I will only add a remark or two to illustrate further this view of the ideal grounds of our knowledge.

3. To persons familiar with any of the demonstrative sciences, it will be apparent that if we state all the Definitions and Axioms which are employed in the demonstrations, we state the whole basis on which those reasonings rest. For the whole process of demonstrative or deductive reasoning in any science, (as in geometry, for instance,) consists entirely in combining some of these first principles so as to obtain the simplest propositions of the science; then combining these so as to obtain other propositions of greater complexity; and so on, till we advance to the most recondite demonstrable truths; these last, however intricate and unexpected, still involving no principles except the original definitions and axioms. Thus, by combining the Definition of a triangle, and the Definitions of equal lines and equal angles, namely, that they are such as when applied to each other, coincide, with the Axiom respecting straight lines (that two such lines cannot inclose a space,) we demonstrate the equality of triangles, under certain assumed conditions. Again, by combining this result with the Definition of parallelograms, and with the Axiom that if equals be taken from equals the wholes are equal, we prove the equality of parallelograms between the same parallels and upon the same base. From this proposition, again, we prove the equality of the square on the hypotenuse of a triangle to the squares on the two sides containing the right angle. But in all this there is nothing contained which is not rigorously the result of our geometrical Definitions and Axioms. All the rest of our treatises of geometry consists only of terms and phrases of reasoning, the object of which is to connect those first principles, and to exhibit the effects of their combination in the shape of demonstration.

4. This combination of first principles takes place according to the forms and rules of Logic. All the steps of the demonstration may be stated in the shape in which logicians are accustomed to exhibit processes of reasoning in order to show their conclusiveness, that is, in Syllogisms. Thus our geometrical reasonings might be resolved into such steps as the following:All straight lines drawn from the centre of a circle to its circumference are equal:

But the straight lines AB, AC, are drawn from the centre of a circle to its circumference:

Therefore the straight lines AB, AC, are equal.

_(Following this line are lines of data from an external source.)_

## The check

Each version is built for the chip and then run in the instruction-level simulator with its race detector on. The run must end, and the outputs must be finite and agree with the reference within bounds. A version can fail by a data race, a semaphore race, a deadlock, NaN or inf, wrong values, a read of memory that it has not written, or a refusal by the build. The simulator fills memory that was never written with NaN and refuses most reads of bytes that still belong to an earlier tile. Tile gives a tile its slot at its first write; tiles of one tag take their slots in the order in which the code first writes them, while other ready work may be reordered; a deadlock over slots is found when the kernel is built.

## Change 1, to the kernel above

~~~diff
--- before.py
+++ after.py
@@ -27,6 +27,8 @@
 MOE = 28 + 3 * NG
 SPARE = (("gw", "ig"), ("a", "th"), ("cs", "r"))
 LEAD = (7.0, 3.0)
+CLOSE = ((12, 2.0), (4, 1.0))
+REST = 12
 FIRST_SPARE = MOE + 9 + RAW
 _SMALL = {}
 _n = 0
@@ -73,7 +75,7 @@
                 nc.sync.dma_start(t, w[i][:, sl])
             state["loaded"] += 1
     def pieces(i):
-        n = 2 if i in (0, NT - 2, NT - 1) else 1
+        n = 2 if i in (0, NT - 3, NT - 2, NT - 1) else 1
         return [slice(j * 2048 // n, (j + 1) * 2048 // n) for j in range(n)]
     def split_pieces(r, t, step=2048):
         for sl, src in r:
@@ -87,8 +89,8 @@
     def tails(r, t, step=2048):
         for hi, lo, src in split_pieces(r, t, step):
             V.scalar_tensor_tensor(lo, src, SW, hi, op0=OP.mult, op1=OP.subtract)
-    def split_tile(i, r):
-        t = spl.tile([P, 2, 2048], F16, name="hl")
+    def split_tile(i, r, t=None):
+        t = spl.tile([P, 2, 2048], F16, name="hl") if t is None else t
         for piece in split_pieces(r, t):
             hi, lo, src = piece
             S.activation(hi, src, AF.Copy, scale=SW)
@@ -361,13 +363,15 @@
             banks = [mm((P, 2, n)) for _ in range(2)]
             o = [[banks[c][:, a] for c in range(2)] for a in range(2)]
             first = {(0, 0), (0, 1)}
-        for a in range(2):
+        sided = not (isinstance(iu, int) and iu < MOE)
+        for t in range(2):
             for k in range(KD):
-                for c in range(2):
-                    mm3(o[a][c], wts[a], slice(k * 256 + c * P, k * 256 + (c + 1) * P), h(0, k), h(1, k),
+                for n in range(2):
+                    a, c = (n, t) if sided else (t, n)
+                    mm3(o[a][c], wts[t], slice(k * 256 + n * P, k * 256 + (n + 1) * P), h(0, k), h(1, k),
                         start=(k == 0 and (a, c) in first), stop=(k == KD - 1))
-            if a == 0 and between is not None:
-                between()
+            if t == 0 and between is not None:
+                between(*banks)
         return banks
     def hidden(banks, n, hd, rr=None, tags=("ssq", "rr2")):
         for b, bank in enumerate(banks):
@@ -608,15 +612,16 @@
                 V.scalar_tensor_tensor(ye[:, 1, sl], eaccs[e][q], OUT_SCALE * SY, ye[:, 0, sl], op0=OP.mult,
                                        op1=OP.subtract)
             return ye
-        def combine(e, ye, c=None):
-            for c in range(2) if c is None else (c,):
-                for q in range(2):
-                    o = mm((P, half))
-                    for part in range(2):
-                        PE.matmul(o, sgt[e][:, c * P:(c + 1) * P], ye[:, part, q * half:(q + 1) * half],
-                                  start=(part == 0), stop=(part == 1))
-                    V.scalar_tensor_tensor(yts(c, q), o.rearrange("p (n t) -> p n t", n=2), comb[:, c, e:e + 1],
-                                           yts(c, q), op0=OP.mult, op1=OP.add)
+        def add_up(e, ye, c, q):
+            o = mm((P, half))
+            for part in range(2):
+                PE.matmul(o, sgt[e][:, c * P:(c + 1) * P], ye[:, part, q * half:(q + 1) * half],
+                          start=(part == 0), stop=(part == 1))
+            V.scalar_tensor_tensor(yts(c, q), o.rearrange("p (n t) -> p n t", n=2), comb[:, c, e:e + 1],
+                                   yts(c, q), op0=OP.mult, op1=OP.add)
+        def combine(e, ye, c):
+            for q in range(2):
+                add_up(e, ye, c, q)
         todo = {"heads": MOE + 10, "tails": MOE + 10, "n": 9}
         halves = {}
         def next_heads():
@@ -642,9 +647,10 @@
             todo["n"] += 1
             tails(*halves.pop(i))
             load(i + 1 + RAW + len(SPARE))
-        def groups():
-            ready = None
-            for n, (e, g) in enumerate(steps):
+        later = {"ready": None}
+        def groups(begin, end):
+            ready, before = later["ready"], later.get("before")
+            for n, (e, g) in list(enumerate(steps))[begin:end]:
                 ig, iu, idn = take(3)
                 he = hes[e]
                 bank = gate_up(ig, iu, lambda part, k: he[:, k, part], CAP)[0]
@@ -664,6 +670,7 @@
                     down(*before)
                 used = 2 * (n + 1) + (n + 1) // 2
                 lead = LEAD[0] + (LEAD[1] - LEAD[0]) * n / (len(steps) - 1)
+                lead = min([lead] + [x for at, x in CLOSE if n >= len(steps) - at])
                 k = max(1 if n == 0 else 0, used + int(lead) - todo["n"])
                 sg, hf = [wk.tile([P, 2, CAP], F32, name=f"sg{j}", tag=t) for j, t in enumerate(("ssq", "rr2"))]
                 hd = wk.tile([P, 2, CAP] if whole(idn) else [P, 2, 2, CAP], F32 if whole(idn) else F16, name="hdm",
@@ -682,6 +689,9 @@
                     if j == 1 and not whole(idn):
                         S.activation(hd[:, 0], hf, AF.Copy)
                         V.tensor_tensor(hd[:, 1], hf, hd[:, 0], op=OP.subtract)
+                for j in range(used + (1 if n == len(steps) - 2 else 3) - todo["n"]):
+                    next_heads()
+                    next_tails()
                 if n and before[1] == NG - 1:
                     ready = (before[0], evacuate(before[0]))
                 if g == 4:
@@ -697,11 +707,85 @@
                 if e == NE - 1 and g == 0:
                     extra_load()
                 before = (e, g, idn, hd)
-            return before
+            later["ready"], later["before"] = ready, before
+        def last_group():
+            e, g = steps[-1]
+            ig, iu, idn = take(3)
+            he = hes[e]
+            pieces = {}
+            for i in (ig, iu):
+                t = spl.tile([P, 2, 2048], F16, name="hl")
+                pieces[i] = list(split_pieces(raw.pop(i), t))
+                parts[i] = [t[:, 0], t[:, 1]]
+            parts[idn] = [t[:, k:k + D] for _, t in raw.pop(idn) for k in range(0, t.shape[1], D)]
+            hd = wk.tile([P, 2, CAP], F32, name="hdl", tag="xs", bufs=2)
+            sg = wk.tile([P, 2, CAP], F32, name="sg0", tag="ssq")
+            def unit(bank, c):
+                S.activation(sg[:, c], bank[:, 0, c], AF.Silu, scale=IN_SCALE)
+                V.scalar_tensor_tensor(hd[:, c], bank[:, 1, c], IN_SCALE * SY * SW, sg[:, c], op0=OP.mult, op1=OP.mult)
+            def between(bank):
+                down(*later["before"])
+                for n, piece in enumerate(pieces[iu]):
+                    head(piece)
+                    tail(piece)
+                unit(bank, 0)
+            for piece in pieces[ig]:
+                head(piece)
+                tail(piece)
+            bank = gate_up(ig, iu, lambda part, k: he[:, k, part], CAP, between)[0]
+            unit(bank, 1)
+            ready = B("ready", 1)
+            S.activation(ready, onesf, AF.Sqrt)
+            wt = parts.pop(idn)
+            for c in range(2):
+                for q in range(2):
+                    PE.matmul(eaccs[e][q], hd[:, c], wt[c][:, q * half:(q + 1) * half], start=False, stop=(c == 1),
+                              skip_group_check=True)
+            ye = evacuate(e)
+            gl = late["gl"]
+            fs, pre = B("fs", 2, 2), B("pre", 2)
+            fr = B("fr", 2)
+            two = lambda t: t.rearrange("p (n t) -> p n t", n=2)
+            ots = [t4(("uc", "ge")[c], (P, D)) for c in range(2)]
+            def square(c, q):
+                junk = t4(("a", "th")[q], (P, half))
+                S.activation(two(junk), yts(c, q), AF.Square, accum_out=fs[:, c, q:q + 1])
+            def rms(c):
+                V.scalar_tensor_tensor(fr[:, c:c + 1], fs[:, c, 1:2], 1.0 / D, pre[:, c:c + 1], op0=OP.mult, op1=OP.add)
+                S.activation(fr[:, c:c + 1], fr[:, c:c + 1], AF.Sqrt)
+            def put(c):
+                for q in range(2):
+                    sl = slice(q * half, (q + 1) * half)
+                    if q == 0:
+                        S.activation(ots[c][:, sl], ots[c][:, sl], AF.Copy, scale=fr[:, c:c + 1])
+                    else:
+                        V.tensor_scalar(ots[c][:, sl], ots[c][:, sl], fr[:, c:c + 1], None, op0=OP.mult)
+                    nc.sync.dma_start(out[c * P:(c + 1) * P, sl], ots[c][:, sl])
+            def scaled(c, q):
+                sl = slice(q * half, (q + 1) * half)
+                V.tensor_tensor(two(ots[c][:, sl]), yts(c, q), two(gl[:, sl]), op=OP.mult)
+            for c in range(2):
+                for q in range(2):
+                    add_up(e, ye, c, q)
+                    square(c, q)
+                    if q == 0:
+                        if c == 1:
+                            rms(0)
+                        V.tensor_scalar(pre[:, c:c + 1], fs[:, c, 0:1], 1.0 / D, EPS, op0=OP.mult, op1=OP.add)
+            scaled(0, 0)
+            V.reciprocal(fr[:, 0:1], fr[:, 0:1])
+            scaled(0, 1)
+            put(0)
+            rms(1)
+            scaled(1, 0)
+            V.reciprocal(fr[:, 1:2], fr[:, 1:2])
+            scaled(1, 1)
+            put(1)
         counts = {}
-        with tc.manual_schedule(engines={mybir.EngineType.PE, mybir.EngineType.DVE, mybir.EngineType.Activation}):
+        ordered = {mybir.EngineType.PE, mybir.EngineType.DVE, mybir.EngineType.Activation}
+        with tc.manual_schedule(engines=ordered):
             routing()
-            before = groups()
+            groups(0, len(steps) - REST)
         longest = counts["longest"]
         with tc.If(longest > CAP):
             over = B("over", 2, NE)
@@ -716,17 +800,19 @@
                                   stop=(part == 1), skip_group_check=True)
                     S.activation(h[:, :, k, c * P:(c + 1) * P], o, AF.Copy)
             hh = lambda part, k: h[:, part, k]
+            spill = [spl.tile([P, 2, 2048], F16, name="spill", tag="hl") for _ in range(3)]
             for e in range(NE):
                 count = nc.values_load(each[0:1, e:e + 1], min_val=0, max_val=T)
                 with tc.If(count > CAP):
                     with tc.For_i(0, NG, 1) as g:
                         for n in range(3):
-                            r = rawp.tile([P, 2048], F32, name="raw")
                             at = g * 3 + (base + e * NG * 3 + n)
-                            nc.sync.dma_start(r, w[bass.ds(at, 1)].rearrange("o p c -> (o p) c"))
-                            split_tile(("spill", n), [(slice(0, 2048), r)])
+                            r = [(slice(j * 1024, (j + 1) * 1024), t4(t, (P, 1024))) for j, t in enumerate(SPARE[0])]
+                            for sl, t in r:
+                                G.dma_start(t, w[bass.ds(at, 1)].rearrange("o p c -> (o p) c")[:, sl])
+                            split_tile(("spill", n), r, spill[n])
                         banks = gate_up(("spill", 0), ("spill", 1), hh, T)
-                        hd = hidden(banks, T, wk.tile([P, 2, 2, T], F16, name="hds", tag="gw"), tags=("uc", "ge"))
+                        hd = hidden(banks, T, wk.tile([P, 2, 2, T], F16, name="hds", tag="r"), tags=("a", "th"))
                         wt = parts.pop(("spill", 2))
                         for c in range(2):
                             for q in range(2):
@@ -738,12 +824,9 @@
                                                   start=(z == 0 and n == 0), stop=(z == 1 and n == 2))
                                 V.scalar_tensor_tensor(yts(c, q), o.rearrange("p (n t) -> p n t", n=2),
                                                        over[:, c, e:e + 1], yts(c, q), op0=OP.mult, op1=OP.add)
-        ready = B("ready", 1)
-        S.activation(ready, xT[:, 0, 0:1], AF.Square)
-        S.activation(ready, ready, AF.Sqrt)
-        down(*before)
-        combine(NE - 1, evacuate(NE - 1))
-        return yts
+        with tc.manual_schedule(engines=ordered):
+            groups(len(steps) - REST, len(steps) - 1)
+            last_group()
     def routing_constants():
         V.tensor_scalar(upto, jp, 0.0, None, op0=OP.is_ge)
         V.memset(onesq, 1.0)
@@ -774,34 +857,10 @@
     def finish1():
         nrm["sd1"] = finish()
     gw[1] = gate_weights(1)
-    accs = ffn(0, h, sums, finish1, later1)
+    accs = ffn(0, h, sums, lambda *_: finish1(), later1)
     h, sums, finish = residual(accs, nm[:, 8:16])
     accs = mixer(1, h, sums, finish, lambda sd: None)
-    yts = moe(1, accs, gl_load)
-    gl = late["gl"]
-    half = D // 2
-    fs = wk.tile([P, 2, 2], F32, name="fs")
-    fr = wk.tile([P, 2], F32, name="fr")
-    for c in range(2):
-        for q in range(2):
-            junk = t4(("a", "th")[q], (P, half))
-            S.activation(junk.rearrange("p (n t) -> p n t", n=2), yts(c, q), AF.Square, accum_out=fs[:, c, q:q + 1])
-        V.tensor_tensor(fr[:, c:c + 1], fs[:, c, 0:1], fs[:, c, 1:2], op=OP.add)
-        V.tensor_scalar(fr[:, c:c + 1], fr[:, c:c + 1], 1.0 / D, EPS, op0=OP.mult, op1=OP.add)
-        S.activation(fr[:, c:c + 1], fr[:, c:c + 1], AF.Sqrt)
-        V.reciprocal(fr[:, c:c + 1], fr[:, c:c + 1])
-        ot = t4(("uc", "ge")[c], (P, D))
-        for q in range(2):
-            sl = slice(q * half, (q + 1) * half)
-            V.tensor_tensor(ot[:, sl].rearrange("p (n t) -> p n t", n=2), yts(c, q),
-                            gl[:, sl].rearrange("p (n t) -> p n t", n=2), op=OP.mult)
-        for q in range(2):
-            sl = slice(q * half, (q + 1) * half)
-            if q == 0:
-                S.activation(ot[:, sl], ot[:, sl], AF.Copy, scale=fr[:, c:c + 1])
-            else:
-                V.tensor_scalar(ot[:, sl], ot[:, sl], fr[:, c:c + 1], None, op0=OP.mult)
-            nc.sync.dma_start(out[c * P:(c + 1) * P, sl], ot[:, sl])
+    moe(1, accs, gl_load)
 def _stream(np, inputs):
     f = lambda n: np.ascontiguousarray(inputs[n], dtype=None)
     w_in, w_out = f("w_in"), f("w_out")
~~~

Each step of geometrical, and all other demonstrative reasoning, may be resolved into three such clauses as these; and these three clauses are termed respectively, the major premiss, the minor premiss, and the conclusion; or, more briefly, the major, the minor, and the conlcusion.

The principle which justifies the reasoning when exhibited in this syllogistic form, is this:-that a truth which can be asserted as generally, or rather as universally true, can be asserted as true also in each particular case. The minor only asserts a certain particular case to be an example of such conditions as are spoken of in the major; and hence the conclusion, which is true of the major by supposition, is true of the minor by consequence; and thus we proceed from syllogism to syllogism, in each one employing some general truth in some particular instance. Any proof which occurs in geometry, or any other science of demonstration, may thus be reduced to a series of processes, in each of which we pass from some general proposition to the narrower and more special propositions which it includes. And this process of deriving truths by the mere combination of general principles, applied in particular hypothetical cases, is called deduction; being opposed to induction, in which, as we have seen (chap. i. sect. 3), a new general principle is introduced at every step.

5. Now we have to remark that, this being so, however far we follow such deductive reasoning, we can

never have, in our conclusion any truth which is not virtually included in the original principles from which the reasoning started. For since at any step we merely take out of a general proposition something included in it, while at the preceding step we have taken this general proposition out of one more general, and so on perpetually, it is manifest that our last result was really included in the principle or principles with which we began. I say principles, because, although our logical conclusion can only exhibit the legitimate issue of our first principles, it may, nevertheless, contain the result of the combination of several such principles, and may thus assume a great degree of complexity, and may appear so far removed from the parent truths, as to betray at first sight hardly any relationship with them. Thus the proposition which has already been quoted respecting the squares on the sides of a right-angled triangle, contains the results of many elementary principles; as, the definitions of parallels, triangle, and square; the axioms respecting straight lines, and respecting parallels; and, perhaps, others. The conclusion is complicated by containing the effects of the combination of all these elements; but it contains nothing, and can contain nothing, but such elements and their combinations.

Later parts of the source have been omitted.